Unlike older generations of SLA, today’s machines offer a range of thermoplastic-like materials to choose from, with several "flavors" to mimic polypropylene, ABS, and glass-filled polycarbonate available. Protolabs offers many variations of these materials:
- Polypropylene: A flexible, durable resin that mimics a stiff polypropylene. It can withstand harsh mechanical treatment and is great for fine details—sharp corners, thin walls, small holes, etc.
- Polypropylene/ABS blend: Strong, white plastic similar to a CNC machined polypropylene/ABS blend. It works well for snap fits, assemblies, and demanding applications.

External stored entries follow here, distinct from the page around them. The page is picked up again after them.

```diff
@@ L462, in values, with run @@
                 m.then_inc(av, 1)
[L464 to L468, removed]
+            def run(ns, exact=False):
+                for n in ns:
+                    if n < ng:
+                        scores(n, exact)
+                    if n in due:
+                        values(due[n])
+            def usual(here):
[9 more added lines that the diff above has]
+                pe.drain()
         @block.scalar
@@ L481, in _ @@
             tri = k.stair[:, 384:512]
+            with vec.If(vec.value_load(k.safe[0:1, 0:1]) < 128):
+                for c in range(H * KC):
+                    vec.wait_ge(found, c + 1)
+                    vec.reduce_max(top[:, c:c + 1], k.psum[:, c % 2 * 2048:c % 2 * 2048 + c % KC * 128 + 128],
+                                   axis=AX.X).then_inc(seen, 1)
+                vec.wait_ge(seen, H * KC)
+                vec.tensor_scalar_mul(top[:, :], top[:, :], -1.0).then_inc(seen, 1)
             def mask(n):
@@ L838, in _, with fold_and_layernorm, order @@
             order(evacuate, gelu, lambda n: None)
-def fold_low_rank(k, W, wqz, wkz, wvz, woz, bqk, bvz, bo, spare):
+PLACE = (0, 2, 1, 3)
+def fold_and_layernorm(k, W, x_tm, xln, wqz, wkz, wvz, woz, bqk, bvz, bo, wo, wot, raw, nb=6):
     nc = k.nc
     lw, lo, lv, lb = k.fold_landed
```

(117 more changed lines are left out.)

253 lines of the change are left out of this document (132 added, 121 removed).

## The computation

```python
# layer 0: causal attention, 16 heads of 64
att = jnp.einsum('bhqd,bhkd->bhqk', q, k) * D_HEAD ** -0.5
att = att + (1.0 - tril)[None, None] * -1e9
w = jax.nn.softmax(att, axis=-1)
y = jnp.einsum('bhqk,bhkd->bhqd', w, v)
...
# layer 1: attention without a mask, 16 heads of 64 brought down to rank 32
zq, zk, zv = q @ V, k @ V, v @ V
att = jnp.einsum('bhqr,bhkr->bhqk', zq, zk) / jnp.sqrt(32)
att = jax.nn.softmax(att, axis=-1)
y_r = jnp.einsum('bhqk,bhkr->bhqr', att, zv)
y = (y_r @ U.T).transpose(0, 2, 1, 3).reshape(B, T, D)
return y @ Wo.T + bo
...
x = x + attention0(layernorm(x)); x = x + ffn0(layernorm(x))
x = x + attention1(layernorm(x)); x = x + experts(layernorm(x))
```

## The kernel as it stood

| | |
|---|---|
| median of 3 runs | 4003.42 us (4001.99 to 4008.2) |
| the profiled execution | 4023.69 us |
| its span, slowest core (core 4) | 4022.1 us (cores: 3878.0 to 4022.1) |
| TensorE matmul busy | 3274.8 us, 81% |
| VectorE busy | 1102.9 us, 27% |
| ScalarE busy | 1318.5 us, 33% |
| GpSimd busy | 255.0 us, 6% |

- ABS: Variations of ABS mimics include a clear, low-viscosity resin that can be finished clear; an opaque black plastic that blocks nearly all visible light, even in thin sections; a clear, colorless, water-resistant plastic good for lenses and flow-visualization models; and a green micro-resolution resin that enables production of parts with extremely fine features and tight tolerances.
- Polycarbonate: A ceramic-filled PC material that provides strength, stiffness, and temperature resistance, but can be brittle.
- SLArmor: A nickel-plated material that gives SLA-generated parts much of the strength and toughness associated with die cast aluminum.
Please note the term “thermoplastic-like.” This is an important distinction in that the mechanical properties of SLA materials only mimic those of their molded counterpart. If you need to pound on your prototype with a sledgehammer, or leave it in the sun for a few months, be aware that SLA parts do not provide the same strength and durability as parts that are sintered, cast, machined, or molded. This makes SLA the logical choice for prototype parts where validation of form and fit—but not necessarily function—is the most important factor. Customer service engineers at Protolabs can help guide you during material and manufacturing process selection if help is needed.
SLA Layer Thickness and Resolution
Despite differences in material properties, SLA is the clear winner over SLS in terms of part accuracy and surface finish. Normal, high, and micro resolutions are available, providing layer thicknesses ranging from 0.004 to 0.001 in. and part features as small as 0.002 in. This means very fine details and cosmetic surfaces are possible, with minimal “stair stepping” compared to printed parts built by processes like fused deposition modeling (FDM).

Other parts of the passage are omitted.